The pattern across all four: the places with the best tools still have the worst coverage of the long tail, and the long tail is what an autonomous attacker farms.
What actually helps, inside the window
The genuinely hopeful thread running through all of this is that defense scales the same way offense does. Mozilla is the proof. The asymmetry attackers enjoy — cheap, parallel, tireless probing — is available to defenders first, because defenders have the source code, the test infrastructure and a head start through Trusted-Access programmes.
So the work is unglamorous and known. AISI and the NCSC keep pointing at the same boring fundamentals because they are what an automated attacker actually defeats: fast, universal patching; tight access controls and credential hygiene; comprehensive logging so abuse is visible; and — the new item — running frontier models against your own estate before someone else runs theirs against it. Governments can shorten the window’s downside by funding resilience (the UK just committed £90m), preparing for “patch-wave” surges, and treating model evaluations as early-warning infrastructure rather than press releases.

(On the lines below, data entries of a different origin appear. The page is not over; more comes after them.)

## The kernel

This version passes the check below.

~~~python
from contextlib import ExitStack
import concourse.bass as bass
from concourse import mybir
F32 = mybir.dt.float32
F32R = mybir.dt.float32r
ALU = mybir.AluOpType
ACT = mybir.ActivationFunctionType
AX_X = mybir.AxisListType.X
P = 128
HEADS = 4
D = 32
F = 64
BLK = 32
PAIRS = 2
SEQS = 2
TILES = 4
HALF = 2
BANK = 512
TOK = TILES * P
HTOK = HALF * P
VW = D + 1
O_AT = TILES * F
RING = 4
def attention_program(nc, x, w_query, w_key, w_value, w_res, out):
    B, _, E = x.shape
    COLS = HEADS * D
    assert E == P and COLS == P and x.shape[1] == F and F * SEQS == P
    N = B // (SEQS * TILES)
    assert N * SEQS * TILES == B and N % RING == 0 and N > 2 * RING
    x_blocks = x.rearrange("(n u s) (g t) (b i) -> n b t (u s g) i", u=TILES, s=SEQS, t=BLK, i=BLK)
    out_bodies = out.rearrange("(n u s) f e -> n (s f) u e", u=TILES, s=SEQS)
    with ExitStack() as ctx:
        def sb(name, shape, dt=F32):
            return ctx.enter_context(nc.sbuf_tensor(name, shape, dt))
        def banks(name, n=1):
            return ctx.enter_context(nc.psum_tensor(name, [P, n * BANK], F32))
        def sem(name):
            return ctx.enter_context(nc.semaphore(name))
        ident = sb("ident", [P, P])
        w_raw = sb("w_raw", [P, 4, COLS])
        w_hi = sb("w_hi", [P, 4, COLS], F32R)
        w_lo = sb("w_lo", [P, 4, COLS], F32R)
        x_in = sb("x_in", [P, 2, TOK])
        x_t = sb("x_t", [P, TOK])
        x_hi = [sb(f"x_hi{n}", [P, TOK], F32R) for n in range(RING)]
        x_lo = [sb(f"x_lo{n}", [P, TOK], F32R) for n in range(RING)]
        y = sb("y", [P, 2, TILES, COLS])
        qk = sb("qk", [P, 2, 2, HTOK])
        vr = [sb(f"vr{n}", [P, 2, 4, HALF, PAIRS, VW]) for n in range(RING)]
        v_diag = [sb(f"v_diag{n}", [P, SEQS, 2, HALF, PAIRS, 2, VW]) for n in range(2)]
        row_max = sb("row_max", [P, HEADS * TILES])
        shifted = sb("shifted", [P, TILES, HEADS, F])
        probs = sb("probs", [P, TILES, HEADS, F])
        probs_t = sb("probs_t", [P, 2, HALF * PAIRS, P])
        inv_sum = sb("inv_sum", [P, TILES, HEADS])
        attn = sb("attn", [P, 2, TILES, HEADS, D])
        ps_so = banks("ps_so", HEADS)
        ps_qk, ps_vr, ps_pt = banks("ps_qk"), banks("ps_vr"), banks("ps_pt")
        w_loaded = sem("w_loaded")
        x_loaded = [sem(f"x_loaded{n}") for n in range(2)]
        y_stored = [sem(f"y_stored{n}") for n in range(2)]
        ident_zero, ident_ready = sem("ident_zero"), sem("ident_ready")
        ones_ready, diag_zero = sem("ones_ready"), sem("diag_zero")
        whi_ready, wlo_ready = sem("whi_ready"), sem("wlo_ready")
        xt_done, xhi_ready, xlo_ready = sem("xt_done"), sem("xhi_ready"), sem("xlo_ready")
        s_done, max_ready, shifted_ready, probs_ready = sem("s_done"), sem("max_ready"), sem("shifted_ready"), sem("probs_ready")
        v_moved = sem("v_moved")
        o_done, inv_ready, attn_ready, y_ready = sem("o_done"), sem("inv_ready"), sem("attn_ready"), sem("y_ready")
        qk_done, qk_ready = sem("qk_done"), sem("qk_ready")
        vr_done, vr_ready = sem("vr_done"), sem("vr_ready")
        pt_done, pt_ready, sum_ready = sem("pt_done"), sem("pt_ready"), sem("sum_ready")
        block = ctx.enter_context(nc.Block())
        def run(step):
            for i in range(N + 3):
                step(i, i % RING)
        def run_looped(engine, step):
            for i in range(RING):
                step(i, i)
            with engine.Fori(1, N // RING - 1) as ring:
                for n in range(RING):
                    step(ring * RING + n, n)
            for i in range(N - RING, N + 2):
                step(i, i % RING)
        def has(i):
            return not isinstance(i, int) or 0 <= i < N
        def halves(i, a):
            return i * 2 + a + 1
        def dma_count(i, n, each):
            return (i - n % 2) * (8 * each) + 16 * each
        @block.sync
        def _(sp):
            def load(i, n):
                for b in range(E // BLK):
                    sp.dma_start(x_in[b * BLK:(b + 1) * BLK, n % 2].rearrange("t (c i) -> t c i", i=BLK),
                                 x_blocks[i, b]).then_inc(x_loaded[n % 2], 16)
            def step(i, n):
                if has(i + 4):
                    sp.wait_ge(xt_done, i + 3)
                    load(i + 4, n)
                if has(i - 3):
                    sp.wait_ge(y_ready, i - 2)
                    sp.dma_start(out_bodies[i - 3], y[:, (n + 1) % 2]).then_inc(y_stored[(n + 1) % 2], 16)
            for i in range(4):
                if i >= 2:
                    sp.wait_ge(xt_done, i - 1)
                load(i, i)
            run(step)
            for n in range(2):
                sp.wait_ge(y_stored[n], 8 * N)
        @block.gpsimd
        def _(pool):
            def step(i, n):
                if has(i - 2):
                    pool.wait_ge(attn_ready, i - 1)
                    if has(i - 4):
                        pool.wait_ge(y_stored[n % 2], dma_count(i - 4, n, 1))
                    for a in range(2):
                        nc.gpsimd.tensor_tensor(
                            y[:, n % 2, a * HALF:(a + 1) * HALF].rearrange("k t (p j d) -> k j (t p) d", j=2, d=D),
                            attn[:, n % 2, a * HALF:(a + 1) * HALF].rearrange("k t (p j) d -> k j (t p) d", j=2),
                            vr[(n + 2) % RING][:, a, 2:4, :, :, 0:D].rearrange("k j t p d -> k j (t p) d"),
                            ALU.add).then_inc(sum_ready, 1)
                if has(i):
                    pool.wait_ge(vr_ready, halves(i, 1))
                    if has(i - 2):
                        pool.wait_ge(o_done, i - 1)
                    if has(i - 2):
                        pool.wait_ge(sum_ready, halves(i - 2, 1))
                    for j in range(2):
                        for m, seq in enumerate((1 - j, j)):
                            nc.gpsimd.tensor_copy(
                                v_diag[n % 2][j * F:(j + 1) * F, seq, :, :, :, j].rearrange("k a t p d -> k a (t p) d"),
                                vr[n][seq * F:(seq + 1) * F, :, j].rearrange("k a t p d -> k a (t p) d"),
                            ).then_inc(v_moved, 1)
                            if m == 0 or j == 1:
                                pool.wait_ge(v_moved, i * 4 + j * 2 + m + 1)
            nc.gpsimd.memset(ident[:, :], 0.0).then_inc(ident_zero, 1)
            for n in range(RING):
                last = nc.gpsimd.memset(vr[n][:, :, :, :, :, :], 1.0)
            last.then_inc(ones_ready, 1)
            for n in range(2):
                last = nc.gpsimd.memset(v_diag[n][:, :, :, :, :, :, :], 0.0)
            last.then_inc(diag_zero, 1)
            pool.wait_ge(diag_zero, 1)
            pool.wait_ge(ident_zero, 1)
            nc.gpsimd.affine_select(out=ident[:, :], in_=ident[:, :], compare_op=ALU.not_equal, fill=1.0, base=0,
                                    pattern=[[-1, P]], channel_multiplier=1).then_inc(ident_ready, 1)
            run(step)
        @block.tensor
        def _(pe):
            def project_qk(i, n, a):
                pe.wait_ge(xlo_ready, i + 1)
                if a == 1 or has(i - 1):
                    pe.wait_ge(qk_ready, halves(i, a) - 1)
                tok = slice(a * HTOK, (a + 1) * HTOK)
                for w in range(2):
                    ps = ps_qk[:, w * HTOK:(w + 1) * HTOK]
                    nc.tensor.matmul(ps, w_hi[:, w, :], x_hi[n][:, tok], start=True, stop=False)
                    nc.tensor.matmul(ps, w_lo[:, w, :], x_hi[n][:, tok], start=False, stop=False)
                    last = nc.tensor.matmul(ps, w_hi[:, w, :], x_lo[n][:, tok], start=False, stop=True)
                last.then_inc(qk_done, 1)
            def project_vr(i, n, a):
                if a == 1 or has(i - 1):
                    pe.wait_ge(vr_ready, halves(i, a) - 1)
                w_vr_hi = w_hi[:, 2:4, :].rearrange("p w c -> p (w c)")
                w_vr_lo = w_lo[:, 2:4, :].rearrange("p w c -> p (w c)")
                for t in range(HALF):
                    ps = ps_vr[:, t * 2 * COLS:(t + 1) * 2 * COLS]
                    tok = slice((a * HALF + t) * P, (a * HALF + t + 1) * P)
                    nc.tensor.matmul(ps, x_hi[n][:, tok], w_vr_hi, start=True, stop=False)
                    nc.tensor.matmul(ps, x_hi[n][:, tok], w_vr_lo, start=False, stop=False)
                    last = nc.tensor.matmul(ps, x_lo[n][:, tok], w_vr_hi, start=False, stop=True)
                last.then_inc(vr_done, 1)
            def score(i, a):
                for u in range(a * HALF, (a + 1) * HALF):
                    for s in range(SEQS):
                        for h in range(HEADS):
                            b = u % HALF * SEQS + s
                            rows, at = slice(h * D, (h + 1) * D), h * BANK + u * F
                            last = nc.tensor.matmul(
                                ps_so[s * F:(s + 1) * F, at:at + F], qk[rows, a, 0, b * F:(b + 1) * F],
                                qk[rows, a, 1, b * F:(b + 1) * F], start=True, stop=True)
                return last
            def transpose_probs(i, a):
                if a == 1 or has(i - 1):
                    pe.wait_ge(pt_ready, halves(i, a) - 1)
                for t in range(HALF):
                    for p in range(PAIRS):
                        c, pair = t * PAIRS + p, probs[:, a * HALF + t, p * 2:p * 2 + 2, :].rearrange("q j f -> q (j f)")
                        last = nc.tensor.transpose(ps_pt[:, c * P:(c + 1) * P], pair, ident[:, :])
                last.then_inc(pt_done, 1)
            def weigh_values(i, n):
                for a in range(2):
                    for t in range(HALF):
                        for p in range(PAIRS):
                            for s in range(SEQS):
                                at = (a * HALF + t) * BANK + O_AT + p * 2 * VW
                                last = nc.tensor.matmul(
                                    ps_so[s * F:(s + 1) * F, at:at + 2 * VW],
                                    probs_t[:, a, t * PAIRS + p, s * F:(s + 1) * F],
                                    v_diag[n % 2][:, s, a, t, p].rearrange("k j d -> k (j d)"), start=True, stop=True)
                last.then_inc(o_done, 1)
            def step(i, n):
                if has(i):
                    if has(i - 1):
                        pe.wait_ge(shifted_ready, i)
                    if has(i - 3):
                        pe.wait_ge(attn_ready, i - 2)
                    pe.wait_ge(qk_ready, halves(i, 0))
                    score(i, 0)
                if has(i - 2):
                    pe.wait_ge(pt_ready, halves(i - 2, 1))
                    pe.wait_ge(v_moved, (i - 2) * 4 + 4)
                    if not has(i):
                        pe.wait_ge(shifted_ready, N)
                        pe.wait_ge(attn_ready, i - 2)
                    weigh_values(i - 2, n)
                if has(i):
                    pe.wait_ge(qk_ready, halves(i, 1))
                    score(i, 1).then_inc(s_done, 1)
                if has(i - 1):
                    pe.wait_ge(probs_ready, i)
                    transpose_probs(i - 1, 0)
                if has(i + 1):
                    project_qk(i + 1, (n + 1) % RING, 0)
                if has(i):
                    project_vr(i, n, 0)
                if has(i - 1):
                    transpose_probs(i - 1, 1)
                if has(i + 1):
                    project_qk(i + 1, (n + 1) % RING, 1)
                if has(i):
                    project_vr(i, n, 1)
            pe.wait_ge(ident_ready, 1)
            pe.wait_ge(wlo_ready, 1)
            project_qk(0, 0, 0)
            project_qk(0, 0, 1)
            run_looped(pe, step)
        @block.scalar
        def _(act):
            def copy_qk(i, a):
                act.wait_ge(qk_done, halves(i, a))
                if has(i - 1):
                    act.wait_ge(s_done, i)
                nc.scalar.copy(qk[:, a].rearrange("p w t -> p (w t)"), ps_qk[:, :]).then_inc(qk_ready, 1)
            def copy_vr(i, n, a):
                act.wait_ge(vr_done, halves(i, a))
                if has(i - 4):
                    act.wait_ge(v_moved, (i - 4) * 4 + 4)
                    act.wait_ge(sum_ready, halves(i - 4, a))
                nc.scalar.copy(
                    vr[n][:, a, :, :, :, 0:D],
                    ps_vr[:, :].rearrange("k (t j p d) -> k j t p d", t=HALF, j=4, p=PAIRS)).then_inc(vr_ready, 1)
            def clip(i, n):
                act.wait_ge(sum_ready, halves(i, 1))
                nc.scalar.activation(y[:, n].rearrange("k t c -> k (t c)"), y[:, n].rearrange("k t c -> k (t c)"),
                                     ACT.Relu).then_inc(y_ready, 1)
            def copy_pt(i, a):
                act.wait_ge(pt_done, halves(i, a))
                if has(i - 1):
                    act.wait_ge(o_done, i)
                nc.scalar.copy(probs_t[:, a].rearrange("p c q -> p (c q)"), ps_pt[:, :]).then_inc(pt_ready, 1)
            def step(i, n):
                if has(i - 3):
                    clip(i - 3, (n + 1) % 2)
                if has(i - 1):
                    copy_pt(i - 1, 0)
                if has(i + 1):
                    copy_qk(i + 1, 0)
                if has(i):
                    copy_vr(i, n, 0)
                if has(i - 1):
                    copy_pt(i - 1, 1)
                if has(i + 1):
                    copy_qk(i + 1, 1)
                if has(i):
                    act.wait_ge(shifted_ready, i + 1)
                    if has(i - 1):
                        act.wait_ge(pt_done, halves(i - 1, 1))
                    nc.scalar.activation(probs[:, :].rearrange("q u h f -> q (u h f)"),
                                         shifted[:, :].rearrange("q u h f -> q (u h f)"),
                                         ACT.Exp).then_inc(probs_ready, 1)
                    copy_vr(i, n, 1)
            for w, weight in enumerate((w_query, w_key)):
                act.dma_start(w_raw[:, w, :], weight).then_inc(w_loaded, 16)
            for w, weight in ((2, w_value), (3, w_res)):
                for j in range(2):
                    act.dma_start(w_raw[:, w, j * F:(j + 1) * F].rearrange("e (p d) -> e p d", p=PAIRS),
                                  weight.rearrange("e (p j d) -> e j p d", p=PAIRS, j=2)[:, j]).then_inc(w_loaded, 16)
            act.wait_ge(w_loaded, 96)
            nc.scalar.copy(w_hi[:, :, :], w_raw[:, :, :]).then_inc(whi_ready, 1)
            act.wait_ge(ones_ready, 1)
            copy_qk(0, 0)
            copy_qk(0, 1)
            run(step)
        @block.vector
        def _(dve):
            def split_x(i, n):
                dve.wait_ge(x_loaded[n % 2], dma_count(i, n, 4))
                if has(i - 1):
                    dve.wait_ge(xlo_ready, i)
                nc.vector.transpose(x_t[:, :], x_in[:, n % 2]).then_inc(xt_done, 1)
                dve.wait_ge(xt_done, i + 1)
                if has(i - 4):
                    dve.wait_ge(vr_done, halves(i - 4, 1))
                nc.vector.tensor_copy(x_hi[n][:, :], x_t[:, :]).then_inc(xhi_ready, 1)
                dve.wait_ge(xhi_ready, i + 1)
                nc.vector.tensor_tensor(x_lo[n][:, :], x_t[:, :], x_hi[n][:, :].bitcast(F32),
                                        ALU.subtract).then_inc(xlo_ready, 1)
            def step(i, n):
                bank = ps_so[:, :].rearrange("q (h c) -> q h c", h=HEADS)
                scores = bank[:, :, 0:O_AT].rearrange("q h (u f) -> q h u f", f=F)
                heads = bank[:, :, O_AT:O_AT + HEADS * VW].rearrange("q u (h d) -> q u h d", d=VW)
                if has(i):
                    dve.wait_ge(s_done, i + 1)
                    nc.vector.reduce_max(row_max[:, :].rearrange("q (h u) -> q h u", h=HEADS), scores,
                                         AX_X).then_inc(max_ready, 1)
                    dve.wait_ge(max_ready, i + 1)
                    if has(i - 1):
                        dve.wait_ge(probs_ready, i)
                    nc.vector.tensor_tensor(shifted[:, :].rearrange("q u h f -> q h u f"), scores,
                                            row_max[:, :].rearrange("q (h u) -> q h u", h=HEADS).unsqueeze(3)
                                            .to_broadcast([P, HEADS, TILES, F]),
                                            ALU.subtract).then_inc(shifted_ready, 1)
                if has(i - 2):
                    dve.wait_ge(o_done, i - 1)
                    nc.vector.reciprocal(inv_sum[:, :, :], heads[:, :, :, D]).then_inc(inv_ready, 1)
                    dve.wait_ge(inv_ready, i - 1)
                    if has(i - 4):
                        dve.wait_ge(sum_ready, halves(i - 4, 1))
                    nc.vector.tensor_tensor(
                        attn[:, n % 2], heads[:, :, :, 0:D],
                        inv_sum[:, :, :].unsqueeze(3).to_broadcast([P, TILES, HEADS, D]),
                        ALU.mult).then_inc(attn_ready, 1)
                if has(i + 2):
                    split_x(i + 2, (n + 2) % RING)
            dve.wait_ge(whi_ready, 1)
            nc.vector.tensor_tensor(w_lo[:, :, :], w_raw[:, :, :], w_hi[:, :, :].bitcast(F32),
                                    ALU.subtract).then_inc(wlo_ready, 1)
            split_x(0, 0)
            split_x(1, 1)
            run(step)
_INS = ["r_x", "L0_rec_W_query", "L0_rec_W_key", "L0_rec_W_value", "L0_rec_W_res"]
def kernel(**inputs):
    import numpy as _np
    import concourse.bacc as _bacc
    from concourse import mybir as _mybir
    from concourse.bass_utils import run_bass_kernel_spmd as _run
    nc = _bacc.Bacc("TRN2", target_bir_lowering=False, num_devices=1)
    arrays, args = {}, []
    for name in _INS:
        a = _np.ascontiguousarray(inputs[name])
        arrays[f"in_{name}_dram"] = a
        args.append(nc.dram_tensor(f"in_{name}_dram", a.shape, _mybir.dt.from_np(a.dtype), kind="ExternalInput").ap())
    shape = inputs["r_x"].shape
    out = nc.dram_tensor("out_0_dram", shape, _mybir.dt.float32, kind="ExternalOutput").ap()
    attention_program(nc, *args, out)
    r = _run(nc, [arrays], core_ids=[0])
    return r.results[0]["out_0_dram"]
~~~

The two views worth holding at once: this could be the moment defenders finally get ahead of a problem that has favored attackers for thirty years — or it could be the moment the advantage transfers wholesale to anyone with a GPU and a downloaded model. Which one we get is not decided by the models. It is decided by what we do in the months we cannot precisely count, before the choice is made for us.
The clock is already running. We just can’t see the face.
Sources: Mozilla Hacks (April 2026 Firefox security writeup); UK AI Security Institute evaluations of GPT-5.5 and Claude Mythos Preview cyber capabilities; OpenRouter / open-weight market analyses, May 2026. Figures are current as of publication and will move quickly.